I have a list of thousands of couples of float values (reward, risk).
I want to extract the top couples, i.e. best reward with lowest risk.
Note to financial experts: it is a bit similar to an efficient frontier, but there is neither mean nor standard deviation. A sample of my data points with a representation of the cloud:
import numpy as np
import matplotlib.pyplot as plt
# first value is reward, second is risk
cloud = np.array([[1,2],[4,3],[5.5,2.3],[4,2],[3,3],[.9,1.9],[4,3],[4,3.2],[3,2.2],[2,2.6]])

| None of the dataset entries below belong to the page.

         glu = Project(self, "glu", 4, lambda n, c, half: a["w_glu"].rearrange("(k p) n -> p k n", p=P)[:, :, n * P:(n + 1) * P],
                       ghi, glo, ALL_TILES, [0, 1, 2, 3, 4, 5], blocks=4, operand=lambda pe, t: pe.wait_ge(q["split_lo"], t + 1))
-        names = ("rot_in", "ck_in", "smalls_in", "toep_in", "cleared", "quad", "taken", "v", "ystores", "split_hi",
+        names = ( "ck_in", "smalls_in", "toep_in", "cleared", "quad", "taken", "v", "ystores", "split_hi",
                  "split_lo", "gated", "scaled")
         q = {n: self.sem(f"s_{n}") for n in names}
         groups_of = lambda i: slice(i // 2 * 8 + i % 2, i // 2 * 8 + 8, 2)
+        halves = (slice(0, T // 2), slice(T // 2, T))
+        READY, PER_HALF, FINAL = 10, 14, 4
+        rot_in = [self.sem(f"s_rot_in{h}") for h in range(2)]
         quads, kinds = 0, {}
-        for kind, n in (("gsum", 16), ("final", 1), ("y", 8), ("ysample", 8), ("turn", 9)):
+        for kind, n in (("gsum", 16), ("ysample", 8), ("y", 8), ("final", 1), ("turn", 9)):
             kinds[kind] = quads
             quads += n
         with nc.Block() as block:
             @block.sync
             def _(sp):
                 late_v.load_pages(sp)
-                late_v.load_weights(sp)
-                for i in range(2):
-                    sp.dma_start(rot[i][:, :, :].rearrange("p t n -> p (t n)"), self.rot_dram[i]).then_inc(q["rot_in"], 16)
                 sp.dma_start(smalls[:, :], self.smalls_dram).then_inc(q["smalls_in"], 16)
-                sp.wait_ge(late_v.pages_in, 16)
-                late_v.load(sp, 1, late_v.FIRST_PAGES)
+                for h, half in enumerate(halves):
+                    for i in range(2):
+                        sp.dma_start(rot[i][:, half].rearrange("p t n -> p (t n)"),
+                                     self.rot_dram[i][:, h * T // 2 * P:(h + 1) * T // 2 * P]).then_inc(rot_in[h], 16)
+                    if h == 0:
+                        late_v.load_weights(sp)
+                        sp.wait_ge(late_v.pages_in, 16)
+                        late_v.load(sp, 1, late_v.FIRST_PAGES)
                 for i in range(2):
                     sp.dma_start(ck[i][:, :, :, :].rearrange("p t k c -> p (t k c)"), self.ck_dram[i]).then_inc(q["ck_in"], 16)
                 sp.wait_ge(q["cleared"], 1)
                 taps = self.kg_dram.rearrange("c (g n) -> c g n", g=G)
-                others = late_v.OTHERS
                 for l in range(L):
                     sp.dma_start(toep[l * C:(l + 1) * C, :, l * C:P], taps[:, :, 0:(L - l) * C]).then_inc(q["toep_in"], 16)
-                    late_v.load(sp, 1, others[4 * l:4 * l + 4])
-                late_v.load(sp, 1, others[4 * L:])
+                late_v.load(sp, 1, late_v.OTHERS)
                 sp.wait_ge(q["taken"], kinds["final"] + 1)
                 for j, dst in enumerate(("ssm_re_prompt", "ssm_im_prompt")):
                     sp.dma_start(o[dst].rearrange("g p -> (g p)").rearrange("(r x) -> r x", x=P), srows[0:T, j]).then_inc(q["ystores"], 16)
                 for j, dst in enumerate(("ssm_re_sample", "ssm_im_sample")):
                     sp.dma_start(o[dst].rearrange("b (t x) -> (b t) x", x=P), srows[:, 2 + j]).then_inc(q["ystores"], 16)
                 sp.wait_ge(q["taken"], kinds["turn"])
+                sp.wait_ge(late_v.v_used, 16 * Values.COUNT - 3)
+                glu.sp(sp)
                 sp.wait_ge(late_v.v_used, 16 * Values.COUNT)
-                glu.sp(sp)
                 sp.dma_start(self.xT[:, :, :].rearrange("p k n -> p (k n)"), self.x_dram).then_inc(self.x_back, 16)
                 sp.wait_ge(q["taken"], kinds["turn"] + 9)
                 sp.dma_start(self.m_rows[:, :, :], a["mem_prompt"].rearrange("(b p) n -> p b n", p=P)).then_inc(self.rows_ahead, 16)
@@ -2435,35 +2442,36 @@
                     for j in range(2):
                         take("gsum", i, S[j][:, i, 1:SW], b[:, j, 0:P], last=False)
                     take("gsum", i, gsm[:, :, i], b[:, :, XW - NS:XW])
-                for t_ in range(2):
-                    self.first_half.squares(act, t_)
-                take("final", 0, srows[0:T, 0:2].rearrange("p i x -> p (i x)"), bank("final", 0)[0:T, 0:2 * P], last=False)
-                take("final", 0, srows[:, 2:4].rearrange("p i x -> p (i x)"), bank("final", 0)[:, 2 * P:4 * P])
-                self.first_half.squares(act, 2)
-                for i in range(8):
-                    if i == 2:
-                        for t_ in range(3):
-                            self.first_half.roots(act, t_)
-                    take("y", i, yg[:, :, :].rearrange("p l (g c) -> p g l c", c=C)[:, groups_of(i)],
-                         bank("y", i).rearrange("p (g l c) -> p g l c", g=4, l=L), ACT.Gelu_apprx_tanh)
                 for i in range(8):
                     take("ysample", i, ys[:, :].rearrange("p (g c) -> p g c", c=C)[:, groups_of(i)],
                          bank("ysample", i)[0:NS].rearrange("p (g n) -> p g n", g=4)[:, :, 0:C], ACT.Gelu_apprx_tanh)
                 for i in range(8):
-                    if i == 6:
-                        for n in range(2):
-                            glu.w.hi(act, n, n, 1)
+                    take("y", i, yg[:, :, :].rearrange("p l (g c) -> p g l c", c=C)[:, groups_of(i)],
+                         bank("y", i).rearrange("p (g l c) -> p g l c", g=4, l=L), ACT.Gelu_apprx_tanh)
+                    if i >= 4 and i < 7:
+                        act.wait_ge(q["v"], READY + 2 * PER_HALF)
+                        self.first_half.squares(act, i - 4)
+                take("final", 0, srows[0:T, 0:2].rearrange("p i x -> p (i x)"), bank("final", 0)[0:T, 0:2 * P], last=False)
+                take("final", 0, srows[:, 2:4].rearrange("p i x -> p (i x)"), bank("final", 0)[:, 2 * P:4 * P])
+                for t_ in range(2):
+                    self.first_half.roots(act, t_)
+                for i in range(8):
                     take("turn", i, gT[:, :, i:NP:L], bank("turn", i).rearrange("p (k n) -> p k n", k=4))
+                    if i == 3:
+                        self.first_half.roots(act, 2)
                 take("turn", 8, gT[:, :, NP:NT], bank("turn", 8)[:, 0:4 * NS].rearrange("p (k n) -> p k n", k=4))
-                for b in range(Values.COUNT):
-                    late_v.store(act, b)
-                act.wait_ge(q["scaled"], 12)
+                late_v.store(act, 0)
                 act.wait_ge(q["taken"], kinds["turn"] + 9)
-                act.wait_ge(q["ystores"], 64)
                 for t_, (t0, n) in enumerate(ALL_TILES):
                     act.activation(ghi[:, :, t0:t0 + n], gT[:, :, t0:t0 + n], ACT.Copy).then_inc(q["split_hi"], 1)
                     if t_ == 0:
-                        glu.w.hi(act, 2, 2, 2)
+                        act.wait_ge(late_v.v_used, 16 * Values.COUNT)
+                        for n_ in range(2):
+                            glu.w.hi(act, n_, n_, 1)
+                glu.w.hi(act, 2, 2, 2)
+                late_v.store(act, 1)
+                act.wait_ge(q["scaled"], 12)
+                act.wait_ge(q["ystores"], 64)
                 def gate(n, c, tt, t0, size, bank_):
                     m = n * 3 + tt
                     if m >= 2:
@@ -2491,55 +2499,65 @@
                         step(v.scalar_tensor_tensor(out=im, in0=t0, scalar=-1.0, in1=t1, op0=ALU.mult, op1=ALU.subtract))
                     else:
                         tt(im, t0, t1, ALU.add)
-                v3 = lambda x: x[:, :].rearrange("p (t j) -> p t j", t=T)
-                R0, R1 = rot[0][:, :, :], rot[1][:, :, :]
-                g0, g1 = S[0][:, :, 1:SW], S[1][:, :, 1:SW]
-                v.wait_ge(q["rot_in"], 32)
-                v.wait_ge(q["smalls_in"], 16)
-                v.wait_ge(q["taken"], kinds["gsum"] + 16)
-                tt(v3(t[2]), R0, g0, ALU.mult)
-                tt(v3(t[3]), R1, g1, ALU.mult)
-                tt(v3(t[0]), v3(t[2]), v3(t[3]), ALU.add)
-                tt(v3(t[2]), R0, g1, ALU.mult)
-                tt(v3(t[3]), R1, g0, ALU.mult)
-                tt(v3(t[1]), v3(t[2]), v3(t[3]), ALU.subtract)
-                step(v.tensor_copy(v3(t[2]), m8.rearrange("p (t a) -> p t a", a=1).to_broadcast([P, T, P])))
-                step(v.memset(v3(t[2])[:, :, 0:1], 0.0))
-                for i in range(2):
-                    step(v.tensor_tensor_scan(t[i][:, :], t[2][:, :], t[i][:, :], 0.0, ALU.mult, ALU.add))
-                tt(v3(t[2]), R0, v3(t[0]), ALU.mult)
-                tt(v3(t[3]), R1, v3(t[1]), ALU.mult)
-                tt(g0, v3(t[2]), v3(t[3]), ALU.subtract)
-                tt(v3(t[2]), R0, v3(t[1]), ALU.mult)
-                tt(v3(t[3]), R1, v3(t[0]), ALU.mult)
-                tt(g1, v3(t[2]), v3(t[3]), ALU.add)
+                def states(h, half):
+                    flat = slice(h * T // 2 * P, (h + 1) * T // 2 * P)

plt.scatter(cloud[:,1], cloud[:, 0])
plt.xlabel("risk")
plt.ylabel("reward")
I expect an array with [.9, .9], [4, 2] and [5.5, 2.3]
I can do it with a loop, but it is not smart and may be not efficient...
I wrote a first attempt, not sure it is the best one.
If it can help anybody or be improved when dealing with large cloud of points:
import numpy as np
import matplotlib.pyplot as plt
# first value is reward, second is risk
cloud = np.array([[1,2],[4,3],[5.5,2.3],[4,2],[3,3],[.9,1.9],[.9,1.9], [4,3],[4,3.2],[3,2.2],[5.5,2.3],[2,2.6]])
def extract_border(cloud):
""" Extract all couples of points where first value is the highest and second value is the lowest """
# if some couples are similar, only one is recorded
# function takes the cloud of points and returns the border array
# initial cloud is left unchanged as we use a local version of it in the function
if cloud.shape[0] == 0: # cloud is empty
border = []
else:
border = np.zeros((cloud.shape))
for i in range(cloud.shape[0]): # all points may be best couples
if cloud.shape[0] > 0: # some points are still remaining
idx_max = np.argmax(cloud[:, 0])
border[i, :] = cloud[idx_max, :] # record the current best couple
cloud = np.squeeze(cloud[np.where(cloud[:, 1] < cloud[idx_max, 1]), :], axis=0) # remove all bad couples
else: # no more points remaing in the cloud
break
border = border[:i, :] # reduce the border size to only valid couples
return border
border = extract_border(cloud)
print(f"final border: \n reward risk \n {border}")